Economic growth (in-large part driven by AGI, which I’ll get onto), especially in the high productivity golden triangle of London, Cambridge and Oxford will mean higher salaries, which will drive a bidding war of house prices ever higher in these areas. Counterintuitively, it will be hardest to build housing where it is most needed (Oxfordshire, Cambridgeshire, Desirable parts of suburban London) so the areas that currently have the highest prices already 2022 will see the largest rises. This is because wealthy-home owners are best able to work the system to prevent housebuilding in their areas.

Growth does not have to translate into higher house prices, but when supply is constrained, it inevitably will.

The growing % of the population that are not homeowners will represent a majority, but as their interests are geographically diffuse (they want lower prices, but have no strong incentive to back an individual development at a local level) they will struggle to make a big enough impact to bring annual housebuilding numbers up high enough to reverse the housing price rises.

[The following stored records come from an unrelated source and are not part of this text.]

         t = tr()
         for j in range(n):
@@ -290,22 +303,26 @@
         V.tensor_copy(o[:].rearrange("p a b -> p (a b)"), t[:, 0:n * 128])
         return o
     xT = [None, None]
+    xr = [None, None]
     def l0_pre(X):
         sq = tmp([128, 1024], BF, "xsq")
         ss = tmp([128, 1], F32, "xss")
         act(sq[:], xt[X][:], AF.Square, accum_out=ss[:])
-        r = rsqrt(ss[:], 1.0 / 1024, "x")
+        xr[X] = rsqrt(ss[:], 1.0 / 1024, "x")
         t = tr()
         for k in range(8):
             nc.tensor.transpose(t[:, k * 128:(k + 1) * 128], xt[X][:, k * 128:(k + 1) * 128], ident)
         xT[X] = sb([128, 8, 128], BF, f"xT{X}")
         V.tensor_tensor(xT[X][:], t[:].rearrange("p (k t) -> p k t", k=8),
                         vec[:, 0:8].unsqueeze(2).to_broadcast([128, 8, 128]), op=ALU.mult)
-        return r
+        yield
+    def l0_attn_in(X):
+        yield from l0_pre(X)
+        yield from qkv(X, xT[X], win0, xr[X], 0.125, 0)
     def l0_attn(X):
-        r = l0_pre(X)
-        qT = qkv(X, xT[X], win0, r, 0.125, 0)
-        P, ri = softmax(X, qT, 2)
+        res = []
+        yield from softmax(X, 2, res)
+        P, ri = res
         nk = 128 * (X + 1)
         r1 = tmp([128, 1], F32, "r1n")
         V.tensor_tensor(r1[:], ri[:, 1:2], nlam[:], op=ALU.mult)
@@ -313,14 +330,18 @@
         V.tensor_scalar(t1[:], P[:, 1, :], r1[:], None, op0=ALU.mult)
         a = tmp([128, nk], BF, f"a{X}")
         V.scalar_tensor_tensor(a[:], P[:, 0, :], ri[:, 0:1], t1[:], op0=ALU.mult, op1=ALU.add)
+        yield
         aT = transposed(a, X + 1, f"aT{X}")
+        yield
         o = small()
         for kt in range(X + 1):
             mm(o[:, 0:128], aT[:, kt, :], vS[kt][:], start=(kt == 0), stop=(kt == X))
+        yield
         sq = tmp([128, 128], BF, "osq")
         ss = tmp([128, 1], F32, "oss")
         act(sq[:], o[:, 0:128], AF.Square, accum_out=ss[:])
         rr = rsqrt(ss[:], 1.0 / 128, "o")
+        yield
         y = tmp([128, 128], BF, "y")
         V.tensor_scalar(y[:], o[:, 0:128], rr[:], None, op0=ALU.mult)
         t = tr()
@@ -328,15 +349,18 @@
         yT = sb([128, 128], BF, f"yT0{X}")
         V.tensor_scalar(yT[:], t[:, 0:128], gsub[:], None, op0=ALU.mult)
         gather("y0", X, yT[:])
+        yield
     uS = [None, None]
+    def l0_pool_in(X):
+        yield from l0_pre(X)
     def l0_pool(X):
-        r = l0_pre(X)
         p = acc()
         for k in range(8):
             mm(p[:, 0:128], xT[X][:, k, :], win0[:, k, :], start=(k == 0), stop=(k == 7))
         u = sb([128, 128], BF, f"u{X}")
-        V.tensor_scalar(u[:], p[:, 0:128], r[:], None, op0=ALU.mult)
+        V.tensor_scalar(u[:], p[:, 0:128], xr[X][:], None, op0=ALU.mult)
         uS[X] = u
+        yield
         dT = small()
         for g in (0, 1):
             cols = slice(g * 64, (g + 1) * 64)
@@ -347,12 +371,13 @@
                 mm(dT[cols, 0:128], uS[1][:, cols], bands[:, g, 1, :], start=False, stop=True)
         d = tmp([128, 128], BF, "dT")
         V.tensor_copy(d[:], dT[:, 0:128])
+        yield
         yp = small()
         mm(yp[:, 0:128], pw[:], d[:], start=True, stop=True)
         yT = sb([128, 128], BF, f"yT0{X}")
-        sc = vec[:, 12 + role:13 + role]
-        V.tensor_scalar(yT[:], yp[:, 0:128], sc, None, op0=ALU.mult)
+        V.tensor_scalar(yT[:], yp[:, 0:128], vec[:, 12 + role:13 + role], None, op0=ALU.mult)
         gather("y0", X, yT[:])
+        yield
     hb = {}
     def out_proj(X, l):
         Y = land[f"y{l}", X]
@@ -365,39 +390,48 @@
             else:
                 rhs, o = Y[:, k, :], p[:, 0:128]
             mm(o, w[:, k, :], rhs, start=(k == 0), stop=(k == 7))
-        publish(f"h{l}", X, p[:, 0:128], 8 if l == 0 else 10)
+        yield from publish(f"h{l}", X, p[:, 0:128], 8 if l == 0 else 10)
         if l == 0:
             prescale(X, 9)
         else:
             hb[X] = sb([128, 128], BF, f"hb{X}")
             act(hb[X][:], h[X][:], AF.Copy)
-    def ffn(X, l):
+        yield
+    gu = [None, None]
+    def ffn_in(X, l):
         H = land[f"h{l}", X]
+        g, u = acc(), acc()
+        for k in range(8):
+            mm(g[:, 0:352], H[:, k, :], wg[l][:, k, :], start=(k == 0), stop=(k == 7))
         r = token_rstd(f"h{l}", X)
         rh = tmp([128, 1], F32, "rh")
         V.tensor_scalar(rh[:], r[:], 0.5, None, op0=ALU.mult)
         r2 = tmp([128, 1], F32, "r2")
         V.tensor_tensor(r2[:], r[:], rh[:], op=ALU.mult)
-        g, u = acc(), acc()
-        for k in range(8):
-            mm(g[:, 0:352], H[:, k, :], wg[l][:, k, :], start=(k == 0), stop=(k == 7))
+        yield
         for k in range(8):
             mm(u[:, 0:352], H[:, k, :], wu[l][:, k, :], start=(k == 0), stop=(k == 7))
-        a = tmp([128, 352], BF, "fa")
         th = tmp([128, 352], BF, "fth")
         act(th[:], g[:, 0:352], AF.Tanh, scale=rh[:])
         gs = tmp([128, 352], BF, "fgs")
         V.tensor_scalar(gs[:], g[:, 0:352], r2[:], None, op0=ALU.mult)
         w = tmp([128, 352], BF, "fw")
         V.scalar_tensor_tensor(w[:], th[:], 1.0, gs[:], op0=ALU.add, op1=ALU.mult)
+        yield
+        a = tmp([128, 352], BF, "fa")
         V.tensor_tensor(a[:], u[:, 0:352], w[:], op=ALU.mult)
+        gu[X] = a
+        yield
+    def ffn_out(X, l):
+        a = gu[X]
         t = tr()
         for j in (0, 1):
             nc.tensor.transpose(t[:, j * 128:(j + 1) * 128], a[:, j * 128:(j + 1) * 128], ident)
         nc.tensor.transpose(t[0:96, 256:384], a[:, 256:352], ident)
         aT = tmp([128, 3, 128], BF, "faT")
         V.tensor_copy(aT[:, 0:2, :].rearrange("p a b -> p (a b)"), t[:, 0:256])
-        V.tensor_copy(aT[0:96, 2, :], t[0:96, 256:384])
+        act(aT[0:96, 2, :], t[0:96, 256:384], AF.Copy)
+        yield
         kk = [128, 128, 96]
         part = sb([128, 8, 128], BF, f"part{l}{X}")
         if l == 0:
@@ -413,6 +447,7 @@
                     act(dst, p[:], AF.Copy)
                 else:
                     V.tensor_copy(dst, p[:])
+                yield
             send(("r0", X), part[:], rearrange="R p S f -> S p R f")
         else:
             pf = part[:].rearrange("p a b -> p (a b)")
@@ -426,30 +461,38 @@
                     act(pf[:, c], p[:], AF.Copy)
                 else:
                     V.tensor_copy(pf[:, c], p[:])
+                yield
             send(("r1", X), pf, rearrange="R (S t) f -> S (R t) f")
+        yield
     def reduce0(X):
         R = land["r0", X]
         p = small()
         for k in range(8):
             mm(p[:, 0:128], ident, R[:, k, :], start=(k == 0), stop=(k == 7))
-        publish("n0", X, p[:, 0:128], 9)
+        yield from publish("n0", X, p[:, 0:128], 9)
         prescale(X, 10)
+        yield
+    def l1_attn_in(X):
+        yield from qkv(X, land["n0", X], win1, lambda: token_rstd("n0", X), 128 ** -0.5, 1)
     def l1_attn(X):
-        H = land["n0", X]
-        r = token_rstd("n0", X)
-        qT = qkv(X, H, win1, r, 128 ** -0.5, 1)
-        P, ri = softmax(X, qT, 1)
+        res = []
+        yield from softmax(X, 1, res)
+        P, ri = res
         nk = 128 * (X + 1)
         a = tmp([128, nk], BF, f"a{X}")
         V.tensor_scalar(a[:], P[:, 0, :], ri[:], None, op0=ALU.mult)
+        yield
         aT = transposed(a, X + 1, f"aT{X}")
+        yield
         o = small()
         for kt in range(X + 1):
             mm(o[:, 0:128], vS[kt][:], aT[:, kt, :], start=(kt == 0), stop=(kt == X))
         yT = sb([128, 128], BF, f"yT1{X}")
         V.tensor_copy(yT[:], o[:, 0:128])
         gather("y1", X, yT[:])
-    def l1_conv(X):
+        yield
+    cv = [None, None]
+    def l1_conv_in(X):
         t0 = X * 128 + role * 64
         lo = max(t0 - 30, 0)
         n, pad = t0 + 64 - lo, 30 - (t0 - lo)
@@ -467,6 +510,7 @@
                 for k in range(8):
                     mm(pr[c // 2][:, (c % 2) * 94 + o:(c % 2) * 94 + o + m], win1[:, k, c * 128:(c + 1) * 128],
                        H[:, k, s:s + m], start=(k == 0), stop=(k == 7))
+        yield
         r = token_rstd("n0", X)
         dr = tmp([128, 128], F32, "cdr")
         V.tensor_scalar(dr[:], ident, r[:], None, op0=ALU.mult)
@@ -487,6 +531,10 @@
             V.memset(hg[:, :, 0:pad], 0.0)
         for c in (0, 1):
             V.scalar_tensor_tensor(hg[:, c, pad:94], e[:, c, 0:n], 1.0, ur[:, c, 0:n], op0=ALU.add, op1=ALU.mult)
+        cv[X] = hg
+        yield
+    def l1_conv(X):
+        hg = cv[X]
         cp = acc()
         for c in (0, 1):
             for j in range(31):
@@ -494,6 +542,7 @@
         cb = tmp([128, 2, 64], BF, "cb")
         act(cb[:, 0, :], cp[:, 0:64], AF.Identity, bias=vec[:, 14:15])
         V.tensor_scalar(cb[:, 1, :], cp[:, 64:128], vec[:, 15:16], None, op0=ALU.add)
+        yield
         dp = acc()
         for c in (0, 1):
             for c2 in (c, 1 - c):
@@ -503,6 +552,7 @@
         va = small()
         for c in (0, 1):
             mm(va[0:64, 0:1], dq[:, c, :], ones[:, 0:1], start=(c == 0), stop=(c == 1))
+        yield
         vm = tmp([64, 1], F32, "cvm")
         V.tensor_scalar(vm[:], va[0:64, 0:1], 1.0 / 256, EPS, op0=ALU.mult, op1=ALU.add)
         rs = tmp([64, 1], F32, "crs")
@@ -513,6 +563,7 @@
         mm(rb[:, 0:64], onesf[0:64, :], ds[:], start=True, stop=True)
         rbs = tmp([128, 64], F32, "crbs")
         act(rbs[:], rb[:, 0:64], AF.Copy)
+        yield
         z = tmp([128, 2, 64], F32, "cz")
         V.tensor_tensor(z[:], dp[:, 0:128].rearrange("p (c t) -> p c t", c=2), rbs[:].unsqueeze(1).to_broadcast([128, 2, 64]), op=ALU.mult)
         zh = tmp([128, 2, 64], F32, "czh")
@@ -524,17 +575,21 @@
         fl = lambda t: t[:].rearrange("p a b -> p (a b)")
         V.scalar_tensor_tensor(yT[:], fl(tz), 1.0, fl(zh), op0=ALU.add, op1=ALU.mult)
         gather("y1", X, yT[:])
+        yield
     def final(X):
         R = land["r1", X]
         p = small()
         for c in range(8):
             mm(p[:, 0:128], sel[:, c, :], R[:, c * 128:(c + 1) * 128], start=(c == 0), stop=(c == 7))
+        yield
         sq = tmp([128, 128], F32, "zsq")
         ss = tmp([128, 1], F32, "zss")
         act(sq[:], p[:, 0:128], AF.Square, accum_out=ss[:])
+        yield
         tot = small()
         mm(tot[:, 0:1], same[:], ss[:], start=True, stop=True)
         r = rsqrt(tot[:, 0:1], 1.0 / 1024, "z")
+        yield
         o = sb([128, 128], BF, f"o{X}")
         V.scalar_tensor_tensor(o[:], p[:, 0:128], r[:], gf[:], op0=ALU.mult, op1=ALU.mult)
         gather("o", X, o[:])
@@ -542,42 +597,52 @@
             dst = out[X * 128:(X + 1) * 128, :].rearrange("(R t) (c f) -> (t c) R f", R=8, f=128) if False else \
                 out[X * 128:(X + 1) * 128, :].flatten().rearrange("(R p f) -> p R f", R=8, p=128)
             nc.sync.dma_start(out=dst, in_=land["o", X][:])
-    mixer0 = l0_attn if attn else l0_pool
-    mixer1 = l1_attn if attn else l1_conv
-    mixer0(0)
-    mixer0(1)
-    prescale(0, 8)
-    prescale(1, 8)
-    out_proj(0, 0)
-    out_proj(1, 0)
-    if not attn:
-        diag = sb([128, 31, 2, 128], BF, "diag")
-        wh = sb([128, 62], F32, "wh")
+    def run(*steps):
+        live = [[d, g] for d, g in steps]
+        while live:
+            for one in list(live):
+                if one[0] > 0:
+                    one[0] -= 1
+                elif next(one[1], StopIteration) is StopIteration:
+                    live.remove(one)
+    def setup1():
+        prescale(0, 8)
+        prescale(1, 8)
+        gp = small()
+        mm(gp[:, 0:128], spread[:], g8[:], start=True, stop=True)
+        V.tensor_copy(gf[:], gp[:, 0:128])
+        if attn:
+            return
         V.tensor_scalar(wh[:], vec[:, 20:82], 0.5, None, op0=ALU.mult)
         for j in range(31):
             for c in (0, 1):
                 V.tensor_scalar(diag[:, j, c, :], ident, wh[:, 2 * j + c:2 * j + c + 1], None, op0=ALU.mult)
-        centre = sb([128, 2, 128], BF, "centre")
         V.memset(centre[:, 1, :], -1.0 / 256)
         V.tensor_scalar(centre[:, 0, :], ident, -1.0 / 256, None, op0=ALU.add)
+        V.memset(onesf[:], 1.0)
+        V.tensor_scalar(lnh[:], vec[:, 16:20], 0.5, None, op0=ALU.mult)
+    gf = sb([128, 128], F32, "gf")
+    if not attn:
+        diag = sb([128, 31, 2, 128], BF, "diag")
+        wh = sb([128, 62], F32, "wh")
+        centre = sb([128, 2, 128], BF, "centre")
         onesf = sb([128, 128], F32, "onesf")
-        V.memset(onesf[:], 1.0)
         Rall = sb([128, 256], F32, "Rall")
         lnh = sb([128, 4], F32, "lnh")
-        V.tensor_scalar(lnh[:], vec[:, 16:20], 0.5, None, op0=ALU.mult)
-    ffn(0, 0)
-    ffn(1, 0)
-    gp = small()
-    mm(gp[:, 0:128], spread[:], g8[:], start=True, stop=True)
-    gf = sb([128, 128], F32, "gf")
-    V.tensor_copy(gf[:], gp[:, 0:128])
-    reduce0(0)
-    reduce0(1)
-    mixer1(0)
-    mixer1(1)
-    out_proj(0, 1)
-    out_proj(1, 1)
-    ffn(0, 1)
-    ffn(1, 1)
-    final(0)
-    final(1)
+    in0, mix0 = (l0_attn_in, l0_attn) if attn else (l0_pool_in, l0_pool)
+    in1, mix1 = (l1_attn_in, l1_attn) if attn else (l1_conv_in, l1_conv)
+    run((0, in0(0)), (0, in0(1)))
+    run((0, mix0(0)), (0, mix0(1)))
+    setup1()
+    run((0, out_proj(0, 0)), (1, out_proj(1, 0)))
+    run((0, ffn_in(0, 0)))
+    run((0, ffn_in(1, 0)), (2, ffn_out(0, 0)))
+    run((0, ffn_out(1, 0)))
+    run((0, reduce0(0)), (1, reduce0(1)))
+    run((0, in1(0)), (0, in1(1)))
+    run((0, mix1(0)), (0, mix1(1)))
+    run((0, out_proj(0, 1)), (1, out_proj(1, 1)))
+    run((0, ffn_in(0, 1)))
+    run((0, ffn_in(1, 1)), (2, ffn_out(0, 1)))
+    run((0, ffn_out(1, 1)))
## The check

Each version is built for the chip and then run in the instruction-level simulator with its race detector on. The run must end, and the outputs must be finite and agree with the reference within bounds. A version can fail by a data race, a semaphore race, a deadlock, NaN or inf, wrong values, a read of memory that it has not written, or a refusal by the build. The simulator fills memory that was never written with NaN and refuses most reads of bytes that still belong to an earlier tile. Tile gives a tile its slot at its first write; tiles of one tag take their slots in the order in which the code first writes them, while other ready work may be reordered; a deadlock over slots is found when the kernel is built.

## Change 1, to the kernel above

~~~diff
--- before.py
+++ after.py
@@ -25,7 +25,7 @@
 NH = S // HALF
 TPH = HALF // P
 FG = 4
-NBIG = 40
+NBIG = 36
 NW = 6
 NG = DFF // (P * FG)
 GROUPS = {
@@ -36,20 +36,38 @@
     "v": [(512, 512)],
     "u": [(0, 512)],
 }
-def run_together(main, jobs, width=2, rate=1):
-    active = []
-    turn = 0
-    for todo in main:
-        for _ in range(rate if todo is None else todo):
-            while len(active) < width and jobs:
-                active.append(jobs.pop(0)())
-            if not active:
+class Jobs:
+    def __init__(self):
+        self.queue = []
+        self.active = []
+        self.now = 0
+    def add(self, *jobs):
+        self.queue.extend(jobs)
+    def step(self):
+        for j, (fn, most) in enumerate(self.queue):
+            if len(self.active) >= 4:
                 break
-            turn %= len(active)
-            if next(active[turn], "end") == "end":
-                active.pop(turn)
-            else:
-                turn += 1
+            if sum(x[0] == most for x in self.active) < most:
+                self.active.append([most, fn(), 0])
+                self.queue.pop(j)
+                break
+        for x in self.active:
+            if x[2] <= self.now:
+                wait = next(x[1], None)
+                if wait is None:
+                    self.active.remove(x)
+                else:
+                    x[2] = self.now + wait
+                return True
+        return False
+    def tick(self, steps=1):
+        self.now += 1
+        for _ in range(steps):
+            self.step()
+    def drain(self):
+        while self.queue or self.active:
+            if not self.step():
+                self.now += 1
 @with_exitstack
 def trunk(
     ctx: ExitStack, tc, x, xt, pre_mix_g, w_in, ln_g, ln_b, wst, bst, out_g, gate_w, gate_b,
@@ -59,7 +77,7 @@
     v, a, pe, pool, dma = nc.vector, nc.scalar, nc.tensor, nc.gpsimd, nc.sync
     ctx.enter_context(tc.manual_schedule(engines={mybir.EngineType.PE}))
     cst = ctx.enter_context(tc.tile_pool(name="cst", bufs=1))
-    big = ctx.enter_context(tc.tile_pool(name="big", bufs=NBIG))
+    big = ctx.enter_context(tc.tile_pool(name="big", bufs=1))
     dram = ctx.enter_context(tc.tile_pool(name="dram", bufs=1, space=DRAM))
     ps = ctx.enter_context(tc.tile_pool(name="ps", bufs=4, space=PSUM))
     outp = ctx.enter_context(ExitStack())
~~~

Artificial intelligence will make a huge impact on the Labour market, but government intervention/rules will dampen this.

So far these predictions have be dull. Speculating that the future will hardly differ from the present.

One area I do expect genuinely massive change is progress in Artificial Intelligence.

AI now is rather like the internet in 1992. Those who understand it know it is going to have a massive and profound impact on the world. But most people haven’t really thought about it very much.

Advances like GPT-3 and DALL-E are showing that AI threatens white-collar more than blue-collar work, which rather inverts the trends of the last 50 years, where technology has reduced the value/bargaining power of manual labour relative to ‘knowledge work’. AI is probably mere years away from replacing significant numbers of routine knowledge workers, and within a 10–15 year time frame as it gets drastically better it seems likely to be transformative. Self-driving vehicles, whilst slower to roll out than initially predicted will also become the norm in this time frame. We could be a long way from an AI plumber, but essentially any job that requires expertise in a purely informational sense, rather than a practical one, will be able to be done by AI.

Certain high-status professions that are well connected and organised will be able to protect themselves via credentials that AI cannot attain. Architects, Doctors, Barristers, Professors etc. are likely to keep their jobs despite AI being able to do them. They will have AI assistants that are able to make their lives much easier. However, a great many white-collar jobs that are not so connected/organised such as software developers, salespeople, administrative staff, graphic designers etc. will be completely replaced by AI.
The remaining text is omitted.